Failing to prevent money laundering – are your AML prevention procedures adequately maintained and sufficiently applied to secure a defence under the new law?

The new offence under article 35A of the Proceeds of Crime (Jersey) Law 1999 of failing to prevent money laundering was adopted by the States of Jersey on the 27th of April and will come into force once sanctioned by order of Her Majesty in Council and Registered by the Royal Court. Arguably one of the most important articles to come into force since the introduction of the Proceeds of Crime Law in 1999 and it’s likely to have a major impact on local businesses.

The speed of introducing such a significant piece of legislation is perhaps not surprising given the Island faces a MoneyVal evaluation in 2023 and prompt introduction provides a narrow window of opportunity to demonstrate its use before the assessors arrive.

The article creates an offence of failing to prevent money laundering where a client is engaged in money laundering and is using the services of the financial services business that operates inadequate procedures to prevent and detect such money laundering.

The new law provides for a defence where the financial institution can prove that when the money laundering occurred the business adequately maintained and applied AML prevention procedures in relation to the client. A conviction for money laundering is not required. The burden of proof rests with the business to demonstrate that they have adequately maintained and applied preventative measures to avail themselves of the defence.

In determining if a business has adequately maintained and applied prevention procedures the article permits the Court to take into account any Code of Practice or Guidance issued by a supervisory body supervising the financial services business. In practice this is likely to mean the Anti Money Laundering Handbook issued by the Jersey Financial Services Commission.

Taking an example, if a high-net worth client, of previous impeccable character, suddenly becomes embroiled in a fraud, when the money laundering proceedings start and there are suggestions that the funds have been laundered through Jersey, the financial services business in Jersey handling the funds will not only be required to file a suspicious activity report but also risks being placed under investigation for failing to prevent money laundering.

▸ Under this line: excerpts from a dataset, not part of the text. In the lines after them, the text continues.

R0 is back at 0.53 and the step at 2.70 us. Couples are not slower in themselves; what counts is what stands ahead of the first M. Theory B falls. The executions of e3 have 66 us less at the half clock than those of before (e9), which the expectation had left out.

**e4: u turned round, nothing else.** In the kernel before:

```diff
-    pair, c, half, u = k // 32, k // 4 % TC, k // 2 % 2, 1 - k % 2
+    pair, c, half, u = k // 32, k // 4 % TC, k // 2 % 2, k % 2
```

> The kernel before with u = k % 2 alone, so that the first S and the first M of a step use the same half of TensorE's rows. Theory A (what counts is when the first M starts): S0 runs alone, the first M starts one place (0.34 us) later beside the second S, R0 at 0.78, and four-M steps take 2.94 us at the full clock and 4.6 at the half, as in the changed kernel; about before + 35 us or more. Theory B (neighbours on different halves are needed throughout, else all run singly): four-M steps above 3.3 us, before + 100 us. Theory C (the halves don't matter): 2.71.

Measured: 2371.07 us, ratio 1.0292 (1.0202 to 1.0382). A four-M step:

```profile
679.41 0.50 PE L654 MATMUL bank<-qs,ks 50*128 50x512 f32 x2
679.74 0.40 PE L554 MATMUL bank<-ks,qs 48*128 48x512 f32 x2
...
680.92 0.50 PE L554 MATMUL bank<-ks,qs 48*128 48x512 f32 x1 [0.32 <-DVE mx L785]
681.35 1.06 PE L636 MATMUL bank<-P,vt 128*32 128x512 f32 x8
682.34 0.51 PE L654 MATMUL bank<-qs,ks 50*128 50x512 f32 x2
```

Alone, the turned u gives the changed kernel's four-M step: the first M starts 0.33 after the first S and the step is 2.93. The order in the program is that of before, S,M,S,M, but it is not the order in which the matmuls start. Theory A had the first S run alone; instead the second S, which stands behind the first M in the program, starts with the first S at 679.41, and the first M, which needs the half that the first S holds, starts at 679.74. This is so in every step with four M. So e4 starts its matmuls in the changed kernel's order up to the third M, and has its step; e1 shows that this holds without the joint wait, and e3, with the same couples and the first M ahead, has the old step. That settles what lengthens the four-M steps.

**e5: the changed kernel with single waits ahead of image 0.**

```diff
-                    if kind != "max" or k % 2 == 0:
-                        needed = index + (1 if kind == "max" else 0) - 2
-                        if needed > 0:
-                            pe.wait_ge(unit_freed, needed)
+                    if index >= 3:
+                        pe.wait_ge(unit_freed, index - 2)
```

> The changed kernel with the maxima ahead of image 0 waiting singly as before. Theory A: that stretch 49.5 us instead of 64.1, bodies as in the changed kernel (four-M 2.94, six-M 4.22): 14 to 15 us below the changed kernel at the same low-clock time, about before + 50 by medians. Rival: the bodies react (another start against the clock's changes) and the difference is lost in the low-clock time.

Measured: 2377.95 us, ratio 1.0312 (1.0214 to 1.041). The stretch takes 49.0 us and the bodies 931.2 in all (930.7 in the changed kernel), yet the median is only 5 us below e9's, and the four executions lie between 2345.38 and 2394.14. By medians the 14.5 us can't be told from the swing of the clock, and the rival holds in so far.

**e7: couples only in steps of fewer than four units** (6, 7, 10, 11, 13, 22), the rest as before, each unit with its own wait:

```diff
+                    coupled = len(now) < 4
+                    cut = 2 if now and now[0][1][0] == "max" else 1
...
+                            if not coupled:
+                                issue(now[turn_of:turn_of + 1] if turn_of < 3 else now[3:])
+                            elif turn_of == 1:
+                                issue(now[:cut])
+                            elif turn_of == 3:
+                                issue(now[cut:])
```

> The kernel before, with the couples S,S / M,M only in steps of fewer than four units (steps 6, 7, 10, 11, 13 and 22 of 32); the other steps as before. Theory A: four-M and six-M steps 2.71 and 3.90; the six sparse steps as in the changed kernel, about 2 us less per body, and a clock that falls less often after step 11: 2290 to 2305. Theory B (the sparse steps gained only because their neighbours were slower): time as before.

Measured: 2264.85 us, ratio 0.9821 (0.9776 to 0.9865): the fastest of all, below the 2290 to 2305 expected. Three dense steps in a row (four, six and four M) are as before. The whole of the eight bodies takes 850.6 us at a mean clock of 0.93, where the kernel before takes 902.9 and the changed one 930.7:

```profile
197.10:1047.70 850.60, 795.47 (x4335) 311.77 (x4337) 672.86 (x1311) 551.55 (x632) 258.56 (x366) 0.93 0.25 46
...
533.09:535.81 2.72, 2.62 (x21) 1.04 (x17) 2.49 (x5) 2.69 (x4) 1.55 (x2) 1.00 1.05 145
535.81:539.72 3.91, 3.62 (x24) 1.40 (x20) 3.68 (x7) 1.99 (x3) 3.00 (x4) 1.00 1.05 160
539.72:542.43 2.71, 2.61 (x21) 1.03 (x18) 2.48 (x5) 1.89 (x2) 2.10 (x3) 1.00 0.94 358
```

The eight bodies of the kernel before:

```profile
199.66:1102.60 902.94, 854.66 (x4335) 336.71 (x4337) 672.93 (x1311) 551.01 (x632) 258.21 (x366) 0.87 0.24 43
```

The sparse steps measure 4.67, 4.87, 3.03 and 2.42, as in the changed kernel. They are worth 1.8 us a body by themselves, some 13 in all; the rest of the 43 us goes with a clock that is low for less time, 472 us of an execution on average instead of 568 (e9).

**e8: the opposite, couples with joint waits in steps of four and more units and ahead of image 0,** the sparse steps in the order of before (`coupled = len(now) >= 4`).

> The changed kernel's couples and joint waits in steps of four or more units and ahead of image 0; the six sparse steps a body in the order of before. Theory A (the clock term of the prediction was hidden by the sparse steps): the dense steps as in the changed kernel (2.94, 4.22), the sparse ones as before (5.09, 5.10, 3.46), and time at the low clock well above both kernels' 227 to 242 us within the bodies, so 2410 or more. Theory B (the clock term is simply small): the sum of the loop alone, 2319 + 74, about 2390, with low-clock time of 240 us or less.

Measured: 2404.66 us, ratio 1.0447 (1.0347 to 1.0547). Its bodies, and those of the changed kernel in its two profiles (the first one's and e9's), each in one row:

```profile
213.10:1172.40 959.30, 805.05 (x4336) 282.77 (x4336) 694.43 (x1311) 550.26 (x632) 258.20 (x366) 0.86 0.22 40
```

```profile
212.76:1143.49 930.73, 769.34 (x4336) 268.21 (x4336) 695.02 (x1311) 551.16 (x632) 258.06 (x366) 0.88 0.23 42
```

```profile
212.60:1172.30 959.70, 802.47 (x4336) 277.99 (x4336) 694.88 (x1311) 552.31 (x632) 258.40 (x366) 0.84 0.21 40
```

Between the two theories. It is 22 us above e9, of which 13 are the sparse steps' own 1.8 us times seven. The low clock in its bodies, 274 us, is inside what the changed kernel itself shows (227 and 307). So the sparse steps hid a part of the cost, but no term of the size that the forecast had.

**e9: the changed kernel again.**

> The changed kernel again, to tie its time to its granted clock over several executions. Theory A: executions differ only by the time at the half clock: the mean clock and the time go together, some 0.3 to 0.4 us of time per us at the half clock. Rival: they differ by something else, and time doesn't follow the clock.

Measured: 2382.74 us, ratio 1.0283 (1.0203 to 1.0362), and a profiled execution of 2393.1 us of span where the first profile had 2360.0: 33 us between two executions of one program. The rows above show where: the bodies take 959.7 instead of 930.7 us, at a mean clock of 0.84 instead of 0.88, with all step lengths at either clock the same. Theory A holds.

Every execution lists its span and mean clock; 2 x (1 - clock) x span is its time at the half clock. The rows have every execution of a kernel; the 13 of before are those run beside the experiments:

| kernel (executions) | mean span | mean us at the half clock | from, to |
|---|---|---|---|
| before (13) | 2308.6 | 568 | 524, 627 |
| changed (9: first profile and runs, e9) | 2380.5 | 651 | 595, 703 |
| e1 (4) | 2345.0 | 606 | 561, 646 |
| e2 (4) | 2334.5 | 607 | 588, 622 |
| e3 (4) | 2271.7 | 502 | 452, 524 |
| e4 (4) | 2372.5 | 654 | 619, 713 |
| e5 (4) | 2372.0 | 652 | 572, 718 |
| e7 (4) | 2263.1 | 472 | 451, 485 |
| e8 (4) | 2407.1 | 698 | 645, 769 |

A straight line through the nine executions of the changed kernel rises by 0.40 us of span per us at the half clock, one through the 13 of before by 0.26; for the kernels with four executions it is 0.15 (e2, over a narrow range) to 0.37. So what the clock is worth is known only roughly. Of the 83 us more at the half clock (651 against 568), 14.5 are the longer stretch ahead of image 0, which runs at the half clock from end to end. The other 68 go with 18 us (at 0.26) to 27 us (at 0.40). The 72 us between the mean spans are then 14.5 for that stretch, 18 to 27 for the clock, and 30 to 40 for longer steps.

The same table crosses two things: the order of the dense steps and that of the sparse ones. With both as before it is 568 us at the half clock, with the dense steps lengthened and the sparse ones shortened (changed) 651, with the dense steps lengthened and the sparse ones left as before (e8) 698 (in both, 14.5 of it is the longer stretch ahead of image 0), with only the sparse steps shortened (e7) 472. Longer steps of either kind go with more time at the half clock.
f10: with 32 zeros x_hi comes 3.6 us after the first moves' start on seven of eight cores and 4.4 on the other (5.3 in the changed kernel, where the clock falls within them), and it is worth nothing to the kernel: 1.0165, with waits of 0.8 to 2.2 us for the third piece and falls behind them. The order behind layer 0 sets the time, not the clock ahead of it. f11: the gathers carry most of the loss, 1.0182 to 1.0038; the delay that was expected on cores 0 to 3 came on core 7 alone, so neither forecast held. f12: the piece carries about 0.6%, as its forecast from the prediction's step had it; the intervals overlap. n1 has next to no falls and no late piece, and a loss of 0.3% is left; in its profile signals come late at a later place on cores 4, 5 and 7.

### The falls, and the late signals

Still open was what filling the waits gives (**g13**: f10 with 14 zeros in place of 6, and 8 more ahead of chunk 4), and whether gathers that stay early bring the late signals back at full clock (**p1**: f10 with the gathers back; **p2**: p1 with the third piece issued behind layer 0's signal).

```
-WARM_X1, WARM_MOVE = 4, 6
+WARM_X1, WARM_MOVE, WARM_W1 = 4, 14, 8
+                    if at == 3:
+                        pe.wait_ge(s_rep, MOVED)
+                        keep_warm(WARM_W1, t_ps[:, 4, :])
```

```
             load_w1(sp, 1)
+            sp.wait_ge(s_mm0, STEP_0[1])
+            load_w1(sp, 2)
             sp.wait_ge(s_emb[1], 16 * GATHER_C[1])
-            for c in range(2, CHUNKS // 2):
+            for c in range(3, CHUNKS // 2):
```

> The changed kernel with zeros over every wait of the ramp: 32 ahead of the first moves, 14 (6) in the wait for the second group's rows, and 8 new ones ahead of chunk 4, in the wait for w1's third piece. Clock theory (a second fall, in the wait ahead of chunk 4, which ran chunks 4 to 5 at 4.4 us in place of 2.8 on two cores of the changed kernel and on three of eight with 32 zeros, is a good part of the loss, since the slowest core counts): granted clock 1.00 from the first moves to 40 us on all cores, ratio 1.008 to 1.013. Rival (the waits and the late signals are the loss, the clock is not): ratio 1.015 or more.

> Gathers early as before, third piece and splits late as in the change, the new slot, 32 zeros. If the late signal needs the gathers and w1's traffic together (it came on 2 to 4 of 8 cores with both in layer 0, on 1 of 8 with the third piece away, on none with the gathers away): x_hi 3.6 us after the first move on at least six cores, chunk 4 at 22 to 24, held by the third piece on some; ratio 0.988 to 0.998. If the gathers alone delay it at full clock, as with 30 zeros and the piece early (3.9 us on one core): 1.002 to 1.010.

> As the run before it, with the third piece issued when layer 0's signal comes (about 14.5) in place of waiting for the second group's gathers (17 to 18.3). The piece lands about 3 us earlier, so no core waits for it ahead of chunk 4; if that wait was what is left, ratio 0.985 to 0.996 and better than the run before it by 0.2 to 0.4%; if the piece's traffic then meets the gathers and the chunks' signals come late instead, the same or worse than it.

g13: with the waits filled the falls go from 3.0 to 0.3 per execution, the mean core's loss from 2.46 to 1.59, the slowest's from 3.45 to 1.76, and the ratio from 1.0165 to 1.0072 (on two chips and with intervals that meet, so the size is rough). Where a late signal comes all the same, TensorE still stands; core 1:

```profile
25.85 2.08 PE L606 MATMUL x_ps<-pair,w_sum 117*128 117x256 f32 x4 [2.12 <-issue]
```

The financial institution will then need to demonstrate that it has adequately maintained and applied AML prevention procedures to secure access to the defence under the law. The burden of proof rests with the financial institution to evidence that they have maintained procedures that are adequate and which have been followed by their employees.

The following are just a few examples where securing such a defence is likely to be problematic:

  • Procedures that have not been reviewed or updated for several years.
  • Procedures that have not been formally adopted by the Board.
  • Different versions of the same procedure being used.
  • Procedures that are not aligned to the regulatory requirements in the AML handbook.
  • A compliance monitoring program that has fallen behind schedule or fails to test the application of and adherence to the procedures.
  • Backlogs of client risks reviews in breach of the business’ own procedures.
  • Lack of documentation to evidence application of and training to the procedures.

If the offence is committed with the consent or connivance of a relevant person, that relevant person is also guilty of the offence. Relevant persons include directors, company secretary or any person required to be appointed under the Money Laundering (Jersey) Order 2008, for example the Compliance Officer/Money Laundering Reporting Officer. If found to be in breach of the article, such individuals face either a term of imprisonment not exceeding 2 years or to a fine or to both.

The Money Laundering (Jersey) Order 2008 has of course for many years required financial services businesses to maintain appropriate and consistent policies and procedures to prevent and detect money laundering but the onus has been on the prosecution to prove beyond reasonable doubt that they are inadequate or have not been complied with. The new article 35A is not so onerous on the prosecution with the business now having to demonstrate that procedures have been adequately maintained and applied in line with the requirements set out in the JFSC’s AML handbook.

Businesses should also be cognisant that as of the 29th of April 2022 the JFSC may impose civil financial penalties for breaches of the Money Laundering (Jersey) Order 2008 applying the burden of proof on the balance of probabilities and using the JFSC’s decision making process rather than a Court. Such a seismic change in approach coupled with the new article 35A under the Proceeds of Crime (Jersey) Law 1999 paves the way for a marked increase in penalties being imposed on financial services businesses if they have neglected their policies and procedures.

Looking at the outcomes from the majority of themed examinations conducted and published by the JFSC, inadequate AML policies and procedures were at the root cause of most findings. Perhaps now is a good time for financial services businesses to focus attention on the adequacy of procedures and test if they are being applied correctly before the offence of failing to prevent money laundering comes into force.